Dalam suasana santai, peserta membahas isu inti industri Web3 saat ini—termasuk aplikasi identitas terdesentralisasi (DID) dalam keuangan yang patuh, jalur pencatatan aset RWA, dan arah evolusi infrastruktur. Bentuk sosial mendalam ini mempererat hubungan antar pembangun industri dan juga memfasilitasi kesepakatan kerja sama strategis.
Roadshow Strategi: DID Alliance Bangun Infrastruktur Kedaulatan Digital Web3
Sebagai salah satu organisasi inti acara ini, Kepala DID Alliance Eugene Xiao menyampaikan pidato singkat berjudul “Menghubungkan Dunia: Dari Kedaulatan Digital ke Pemberdayaan Bisnis”, menunjukkan visi dan ekosistem DID Alliance kepada para elit global yang hadir.
Eugene pertama-tama menjelaskan misi utama DID Alliance.

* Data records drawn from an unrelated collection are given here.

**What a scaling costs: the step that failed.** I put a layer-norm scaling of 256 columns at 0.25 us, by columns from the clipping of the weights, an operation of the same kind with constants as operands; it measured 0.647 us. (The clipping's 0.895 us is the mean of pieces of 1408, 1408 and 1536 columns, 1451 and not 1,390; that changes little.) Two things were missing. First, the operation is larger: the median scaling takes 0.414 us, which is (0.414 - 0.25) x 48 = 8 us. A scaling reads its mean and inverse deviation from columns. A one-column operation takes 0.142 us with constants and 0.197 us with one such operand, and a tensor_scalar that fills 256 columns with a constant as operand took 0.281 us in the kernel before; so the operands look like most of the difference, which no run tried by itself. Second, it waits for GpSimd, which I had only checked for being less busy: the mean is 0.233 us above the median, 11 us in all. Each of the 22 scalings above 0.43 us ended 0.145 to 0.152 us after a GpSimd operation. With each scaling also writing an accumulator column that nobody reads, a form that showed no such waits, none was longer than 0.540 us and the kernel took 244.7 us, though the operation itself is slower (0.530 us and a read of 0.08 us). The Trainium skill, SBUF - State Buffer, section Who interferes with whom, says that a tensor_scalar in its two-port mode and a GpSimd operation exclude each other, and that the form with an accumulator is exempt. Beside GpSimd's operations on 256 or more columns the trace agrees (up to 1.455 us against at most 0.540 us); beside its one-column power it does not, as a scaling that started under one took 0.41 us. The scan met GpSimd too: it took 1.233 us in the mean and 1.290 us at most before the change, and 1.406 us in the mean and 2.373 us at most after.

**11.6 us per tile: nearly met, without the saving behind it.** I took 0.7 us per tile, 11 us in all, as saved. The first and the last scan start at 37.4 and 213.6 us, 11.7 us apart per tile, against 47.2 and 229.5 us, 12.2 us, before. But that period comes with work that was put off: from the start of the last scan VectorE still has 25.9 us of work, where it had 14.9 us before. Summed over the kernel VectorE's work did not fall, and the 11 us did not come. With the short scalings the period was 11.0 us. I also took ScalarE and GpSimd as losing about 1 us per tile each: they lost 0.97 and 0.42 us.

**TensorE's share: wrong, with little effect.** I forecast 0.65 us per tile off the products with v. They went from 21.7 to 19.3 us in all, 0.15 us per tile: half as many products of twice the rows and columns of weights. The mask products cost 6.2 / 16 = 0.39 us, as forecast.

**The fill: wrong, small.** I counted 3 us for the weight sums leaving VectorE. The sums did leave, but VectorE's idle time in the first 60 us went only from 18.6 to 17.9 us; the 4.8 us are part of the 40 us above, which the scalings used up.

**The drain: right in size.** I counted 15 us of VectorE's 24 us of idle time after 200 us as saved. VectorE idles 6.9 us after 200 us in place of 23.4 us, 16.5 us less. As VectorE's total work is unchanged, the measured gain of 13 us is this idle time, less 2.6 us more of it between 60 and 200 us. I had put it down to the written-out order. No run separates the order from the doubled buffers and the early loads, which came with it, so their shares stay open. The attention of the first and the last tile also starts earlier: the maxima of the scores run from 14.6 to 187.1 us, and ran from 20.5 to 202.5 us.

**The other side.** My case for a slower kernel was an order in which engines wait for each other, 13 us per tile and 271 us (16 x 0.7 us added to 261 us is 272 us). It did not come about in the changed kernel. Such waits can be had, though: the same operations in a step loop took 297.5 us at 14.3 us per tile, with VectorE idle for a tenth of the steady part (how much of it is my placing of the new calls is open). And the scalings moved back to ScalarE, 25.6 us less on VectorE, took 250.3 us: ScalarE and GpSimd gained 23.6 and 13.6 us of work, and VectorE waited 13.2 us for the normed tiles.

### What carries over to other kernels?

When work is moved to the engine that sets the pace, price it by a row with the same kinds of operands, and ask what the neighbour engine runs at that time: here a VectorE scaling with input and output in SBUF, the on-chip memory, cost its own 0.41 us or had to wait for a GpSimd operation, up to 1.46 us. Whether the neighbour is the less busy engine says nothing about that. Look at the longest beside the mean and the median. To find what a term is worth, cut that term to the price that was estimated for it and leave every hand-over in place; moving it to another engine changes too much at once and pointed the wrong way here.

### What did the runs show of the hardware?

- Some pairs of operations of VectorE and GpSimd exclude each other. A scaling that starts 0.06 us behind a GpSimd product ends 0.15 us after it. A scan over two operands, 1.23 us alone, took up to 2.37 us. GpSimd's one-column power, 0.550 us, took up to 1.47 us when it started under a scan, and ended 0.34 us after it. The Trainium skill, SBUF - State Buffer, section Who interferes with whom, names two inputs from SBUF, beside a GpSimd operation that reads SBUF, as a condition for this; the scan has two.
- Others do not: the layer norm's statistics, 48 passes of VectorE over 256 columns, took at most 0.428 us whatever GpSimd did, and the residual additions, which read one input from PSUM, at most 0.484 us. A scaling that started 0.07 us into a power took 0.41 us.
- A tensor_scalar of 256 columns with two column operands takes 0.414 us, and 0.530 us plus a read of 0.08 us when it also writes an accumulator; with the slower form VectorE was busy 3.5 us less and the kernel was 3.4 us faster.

Ia menyebutkan bahwa, seiring industri Web3 meresap ke dunia utama, sistem identitas terpusat tradisional tidak lagi mampu memenuhi kebutuhan perlindungan privasi, kedaulatan data, dan interoperabilitas lintas rantai yang semakin meningkat.
“DID (identitas digital terdesentralisasi) bukan hanya standar teknologi, melainkan fondasi kepercayaan masa depan ekonomi digital.” Eugene mengatakan, DID Alliance berkomitmen membangun infrastruktur identitas digital yang terdesentralisasi, lintas kedaulatan, dan patuh regulasi. Dengan mengembalikan kepemilikan identitas kepada pengguna, teknologi DID mampu secara efektif menyelesaikan masalah kepercayaan dalam pengembangan ekonomi digital, memberikan dukungan yang aman dan terpercaya untuk aplikasi DeFi, SocialFi, dan RWA.

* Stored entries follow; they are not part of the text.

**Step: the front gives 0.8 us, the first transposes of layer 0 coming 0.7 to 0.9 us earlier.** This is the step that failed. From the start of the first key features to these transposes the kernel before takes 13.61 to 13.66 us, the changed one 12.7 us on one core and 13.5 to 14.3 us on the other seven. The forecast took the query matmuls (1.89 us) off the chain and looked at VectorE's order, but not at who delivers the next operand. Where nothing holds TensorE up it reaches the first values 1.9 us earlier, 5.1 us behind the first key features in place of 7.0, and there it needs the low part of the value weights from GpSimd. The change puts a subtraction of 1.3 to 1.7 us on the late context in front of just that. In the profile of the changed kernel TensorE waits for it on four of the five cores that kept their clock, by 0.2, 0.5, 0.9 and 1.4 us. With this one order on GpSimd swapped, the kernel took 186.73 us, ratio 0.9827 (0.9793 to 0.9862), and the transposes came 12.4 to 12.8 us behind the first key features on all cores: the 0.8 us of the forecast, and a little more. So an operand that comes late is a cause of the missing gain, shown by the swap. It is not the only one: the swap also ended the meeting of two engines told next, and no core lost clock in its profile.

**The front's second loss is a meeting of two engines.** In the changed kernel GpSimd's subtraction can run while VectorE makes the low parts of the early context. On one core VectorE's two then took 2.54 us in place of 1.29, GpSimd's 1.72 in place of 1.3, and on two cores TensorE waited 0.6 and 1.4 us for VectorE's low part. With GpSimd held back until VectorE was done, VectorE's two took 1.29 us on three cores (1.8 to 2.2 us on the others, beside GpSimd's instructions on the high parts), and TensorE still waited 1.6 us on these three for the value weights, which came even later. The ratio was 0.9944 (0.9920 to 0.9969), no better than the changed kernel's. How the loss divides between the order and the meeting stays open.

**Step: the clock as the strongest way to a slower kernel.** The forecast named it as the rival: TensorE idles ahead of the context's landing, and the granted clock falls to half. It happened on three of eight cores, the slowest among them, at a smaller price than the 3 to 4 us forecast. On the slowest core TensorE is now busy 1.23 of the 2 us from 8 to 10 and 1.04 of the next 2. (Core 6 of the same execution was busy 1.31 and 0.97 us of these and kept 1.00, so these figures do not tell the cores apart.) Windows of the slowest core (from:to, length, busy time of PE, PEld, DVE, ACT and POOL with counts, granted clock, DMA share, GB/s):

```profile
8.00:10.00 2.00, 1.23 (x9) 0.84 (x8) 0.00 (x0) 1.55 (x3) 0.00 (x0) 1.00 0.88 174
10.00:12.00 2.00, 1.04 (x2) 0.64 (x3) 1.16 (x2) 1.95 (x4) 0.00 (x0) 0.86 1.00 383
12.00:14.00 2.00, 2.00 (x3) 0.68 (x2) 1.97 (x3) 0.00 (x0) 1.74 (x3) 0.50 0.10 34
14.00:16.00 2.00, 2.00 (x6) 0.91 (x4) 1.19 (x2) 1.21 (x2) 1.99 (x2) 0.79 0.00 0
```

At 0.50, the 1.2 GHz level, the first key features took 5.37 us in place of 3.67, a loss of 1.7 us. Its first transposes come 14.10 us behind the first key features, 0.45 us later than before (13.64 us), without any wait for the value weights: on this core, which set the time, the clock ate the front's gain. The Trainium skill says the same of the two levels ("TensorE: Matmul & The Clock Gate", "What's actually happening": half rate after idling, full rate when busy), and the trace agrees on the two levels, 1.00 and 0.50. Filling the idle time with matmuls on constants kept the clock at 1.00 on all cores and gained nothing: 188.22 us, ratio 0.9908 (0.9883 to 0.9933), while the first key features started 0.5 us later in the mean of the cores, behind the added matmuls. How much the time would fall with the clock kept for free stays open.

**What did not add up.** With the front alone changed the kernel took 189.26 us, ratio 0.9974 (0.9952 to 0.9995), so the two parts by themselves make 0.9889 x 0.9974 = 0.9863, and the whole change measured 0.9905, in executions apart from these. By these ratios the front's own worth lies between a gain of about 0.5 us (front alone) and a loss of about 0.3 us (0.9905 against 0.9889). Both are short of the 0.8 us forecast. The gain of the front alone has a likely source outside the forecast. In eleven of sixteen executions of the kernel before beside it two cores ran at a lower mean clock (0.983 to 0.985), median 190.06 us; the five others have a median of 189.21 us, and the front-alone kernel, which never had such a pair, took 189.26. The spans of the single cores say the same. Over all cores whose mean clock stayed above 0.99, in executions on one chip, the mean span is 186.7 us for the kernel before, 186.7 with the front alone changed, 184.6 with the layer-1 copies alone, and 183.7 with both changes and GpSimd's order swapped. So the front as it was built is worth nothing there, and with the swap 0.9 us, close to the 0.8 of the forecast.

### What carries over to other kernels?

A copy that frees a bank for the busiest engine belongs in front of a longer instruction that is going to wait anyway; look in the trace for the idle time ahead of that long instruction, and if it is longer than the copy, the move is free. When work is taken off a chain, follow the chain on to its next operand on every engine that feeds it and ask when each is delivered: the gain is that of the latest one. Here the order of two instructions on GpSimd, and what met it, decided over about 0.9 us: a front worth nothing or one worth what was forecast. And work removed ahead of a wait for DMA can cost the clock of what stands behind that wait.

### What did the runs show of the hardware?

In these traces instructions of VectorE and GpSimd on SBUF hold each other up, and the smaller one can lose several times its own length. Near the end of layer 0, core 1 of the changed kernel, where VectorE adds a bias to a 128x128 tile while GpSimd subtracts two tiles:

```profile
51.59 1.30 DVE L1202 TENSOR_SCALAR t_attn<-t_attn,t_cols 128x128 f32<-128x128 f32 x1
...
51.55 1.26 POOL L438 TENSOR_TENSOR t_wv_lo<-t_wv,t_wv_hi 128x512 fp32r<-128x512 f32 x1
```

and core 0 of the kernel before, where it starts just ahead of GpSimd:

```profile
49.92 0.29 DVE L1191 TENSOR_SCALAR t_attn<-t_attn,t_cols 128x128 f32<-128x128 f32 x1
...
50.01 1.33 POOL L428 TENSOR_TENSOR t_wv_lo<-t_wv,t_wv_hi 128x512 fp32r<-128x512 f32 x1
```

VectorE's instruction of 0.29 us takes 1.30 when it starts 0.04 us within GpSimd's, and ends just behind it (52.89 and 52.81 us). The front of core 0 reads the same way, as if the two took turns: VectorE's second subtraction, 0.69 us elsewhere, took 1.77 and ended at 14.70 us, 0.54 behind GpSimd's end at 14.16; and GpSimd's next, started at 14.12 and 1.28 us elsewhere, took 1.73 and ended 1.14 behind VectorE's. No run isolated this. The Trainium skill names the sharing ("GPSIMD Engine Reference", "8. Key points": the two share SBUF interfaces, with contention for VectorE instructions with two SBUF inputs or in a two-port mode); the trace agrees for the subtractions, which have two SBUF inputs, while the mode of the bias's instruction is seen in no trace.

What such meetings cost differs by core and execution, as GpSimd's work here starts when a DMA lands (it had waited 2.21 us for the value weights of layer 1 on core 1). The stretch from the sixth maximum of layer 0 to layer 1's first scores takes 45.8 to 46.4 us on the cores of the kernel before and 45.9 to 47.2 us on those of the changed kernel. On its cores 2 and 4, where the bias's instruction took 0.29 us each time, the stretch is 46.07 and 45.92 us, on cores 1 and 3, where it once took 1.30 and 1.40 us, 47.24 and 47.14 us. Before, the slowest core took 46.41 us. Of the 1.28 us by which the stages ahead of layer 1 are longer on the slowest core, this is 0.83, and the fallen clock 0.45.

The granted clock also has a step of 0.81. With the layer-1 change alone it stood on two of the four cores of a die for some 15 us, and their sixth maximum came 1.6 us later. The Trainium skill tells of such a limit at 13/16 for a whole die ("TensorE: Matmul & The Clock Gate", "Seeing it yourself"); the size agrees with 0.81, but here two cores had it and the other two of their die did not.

Memberdayakan bisnis global: posisi strategis pusat inovasi Asia-Pasifik
Setelah memperkenalkan dasar teknologi, Eugene memperkenalkan kepada mitra di Timur Tengah dan global tentang pusat ekosistem yang baru resmi diluncurkan di Kuala Lumpur—Asia Pacific Innovation Center (APIC).

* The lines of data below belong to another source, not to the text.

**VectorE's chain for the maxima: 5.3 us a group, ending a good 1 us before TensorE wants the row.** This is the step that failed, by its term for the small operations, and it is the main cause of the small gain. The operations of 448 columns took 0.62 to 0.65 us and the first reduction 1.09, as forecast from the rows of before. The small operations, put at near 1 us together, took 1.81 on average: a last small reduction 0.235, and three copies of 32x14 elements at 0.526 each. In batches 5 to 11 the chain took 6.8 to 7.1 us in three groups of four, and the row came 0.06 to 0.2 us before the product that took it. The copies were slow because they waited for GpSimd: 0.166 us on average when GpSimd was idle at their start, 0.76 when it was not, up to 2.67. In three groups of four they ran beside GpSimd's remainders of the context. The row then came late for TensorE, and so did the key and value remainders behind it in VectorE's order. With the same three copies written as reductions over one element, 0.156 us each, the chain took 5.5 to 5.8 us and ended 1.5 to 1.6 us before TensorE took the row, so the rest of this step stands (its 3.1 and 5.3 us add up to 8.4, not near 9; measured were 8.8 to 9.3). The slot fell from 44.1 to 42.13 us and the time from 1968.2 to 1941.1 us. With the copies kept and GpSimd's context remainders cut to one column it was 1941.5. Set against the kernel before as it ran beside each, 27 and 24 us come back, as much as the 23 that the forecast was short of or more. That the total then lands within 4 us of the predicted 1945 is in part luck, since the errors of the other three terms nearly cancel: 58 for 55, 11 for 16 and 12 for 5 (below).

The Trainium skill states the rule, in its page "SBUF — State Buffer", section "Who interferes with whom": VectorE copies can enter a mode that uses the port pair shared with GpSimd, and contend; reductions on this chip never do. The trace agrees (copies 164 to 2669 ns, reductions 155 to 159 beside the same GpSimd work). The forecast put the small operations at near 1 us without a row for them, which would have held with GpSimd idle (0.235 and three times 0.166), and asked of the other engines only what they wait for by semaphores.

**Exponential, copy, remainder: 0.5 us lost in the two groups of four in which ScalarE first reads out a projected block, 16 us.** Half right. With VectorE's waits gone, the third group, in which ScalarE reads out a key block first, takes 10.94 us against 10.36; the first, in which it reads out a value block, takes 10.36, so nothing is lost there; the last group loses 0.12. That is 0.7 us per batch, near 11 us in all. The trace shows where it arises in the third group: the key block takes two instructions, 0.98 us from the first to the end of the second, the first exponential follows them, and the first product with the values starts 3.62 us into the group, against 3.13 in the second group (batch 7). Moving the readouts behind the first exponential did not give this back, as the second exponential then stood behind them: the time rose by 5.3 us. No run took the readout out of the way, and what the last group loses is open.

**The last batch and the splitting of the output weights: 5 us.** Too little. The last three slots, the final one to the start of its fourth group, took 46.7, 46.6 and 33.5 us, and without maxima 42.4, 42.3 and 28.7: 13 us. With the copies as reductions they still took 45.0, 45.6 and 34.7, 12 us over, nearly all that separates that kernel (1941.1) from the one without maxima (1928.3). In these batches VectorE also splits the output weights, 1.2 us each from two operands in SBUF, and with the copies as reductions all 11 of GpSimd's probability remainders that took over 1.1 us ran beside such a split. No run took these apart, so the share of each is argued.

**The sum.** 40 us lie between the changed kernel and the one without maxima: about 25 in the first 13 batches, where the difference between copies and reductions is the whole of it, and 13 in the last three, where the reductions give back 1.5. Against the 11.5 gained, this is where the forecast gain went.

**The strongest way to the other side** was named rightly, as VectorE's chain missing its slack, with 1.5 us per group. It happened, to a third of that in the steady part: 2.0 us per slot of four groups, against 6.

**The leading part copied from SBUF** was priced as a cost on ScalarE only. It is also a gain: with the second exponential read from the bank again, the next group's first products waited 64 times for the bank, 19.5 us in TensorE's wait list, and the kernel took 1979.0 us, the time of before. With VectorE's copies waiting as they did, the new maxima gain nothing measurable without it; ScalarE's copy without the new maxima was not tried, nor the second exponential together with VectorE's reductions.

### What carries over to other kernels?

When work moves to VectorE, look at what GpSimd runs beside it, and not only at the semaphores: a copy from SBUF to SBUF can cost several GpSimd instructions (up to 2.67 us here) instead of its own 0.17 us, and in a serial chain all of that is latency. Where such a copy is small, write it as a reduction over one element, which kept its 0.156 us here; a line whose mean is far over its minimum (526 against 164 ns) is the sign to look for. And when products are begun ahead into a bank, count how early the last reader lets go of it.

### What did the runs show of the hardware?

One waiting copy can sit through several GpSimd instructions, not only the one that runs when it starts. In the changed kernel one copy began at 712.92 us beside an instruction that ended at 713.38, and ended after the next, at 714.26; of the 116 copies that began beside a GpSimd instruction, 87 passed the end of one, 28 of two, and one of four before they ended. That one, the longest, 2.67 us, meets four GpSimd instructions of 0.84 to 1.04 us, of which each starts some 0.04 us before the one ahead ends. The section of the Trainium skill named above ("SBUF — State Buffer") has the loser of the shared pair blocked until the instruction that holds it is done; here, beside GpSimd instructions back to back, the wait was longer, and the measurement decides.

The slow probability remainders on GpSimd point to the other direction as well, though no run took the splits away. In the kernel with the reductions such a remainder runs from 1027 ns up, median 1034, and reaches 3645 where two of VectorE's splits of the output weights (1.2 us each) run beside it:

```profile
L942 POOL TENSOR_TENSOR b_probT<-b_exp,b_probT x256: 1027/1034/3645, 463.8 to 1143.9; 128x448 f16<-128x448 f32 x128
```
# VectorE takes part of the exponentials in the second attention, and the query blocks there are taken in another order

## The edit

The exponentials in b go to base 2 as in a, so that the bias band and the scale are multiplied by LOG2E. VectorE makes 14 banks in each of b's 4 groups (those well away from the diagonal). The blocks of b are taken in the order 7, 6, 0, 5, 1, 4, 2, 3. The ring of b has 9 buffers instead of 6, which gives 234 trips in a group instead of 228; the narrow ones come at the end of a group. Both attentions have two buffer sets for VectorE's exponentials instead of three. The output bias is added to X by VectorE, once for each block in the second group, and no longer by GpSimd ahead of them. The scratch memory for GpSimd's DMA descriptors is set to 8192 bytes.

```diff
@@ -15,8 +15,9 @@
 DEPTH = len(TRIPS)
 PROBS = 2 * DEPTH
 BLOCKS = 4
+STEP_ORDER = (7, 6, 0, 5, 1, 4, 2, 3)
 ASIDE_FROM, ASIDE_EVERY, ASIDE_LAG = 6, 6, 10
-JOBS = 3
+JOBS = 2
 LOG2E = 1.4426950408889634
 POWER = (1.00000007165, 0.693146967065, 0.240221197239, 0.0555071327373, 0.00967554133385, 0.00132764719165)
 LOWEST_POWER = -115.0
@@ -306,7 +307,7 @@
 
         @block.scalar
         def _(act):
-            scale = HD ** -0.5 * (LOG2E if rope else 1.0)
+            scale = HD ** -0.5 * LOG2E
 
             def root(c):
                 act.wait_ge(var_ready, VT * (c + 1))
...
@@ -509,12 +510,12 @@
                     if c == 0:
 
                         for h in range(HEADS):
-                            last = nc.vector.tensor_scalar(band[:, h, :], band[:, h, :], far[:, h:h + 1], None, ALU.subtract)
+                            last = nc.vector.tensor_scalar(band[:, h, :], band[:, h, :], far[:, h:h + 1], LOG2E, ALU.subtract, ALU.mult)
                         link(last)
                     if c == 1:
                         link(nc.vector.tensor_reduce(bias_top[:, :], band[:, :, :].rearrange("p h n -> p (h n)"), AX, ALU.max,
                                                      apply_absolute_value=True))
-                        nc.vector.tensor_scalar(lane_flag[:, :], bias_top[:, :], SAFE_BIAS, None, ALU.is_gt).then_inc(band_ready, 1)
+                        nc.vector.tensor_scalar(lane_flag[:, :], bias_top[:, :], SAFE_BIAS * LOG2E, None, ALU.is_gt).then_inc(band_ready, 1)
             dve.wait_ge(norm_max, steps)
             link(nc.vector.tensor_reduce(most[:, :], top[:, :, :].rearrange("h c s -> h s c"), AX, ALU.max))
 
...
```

Eugene mendefinisikan peran strategis APIC: “APIC bukan sekadar ruang fisik, melainkan jembatan penghubung ekosistem DID dengan entitas bisnis dan dunia Web3, serta sebagai akselerator bisnis dan penghubung modal yang kami bangun untuk perusahaan global.”
Dia menjelaskan tiga fungsi utama APIC sebagai “platform pemberdayaan bisnis, keuangan, dan perdagangan yang independen”:
Eugene menegaskan, meskipun kantor pusat APIC berada di Kuala Lumpur, visi mereka bersifat global. Kunjungan ke Dubai kali ini bertujuan memperluas jaringan pemberdayaan APIC ke Timur Tengah, pusat modal aktif, serta memperdalam koneksi sumber daya Timur-Barat dan membangun ekosistem bisnis global yang lebih terbuka dan inklusif.
Percepatan Penataan Global, Bersama Membangun Ekosistem Digital Baru
Pertemuan di Dubai ini adalah bagian penting dari strategi globalisasi DID Alliance. Melalui aksi kolaboratif bersama mitra seperti Klickl, Techub News, 1783DAO, dan lainnya, DID menunjukkan kemampuan koneksi ekosistem di industri.
Seiring kematangan teknologi DID dan pelepasan fungsi strategis pusat inovasi Asia-Pasifik (APIC), terbentuklah ekosistem pemberdayaan global yang mencakup dasar teknologi, operasi modal, pelatihan pendidikan, dan penerapan bisnis. Dari peluncuran di Kuala Lumpur hingga penampilan di Dubai, DID Alliance secara stabil memperluas penempatannya secara global, berkomitmen menghubungkan nilai-nilai dunia dan merombak tatanan bisnis digital baru.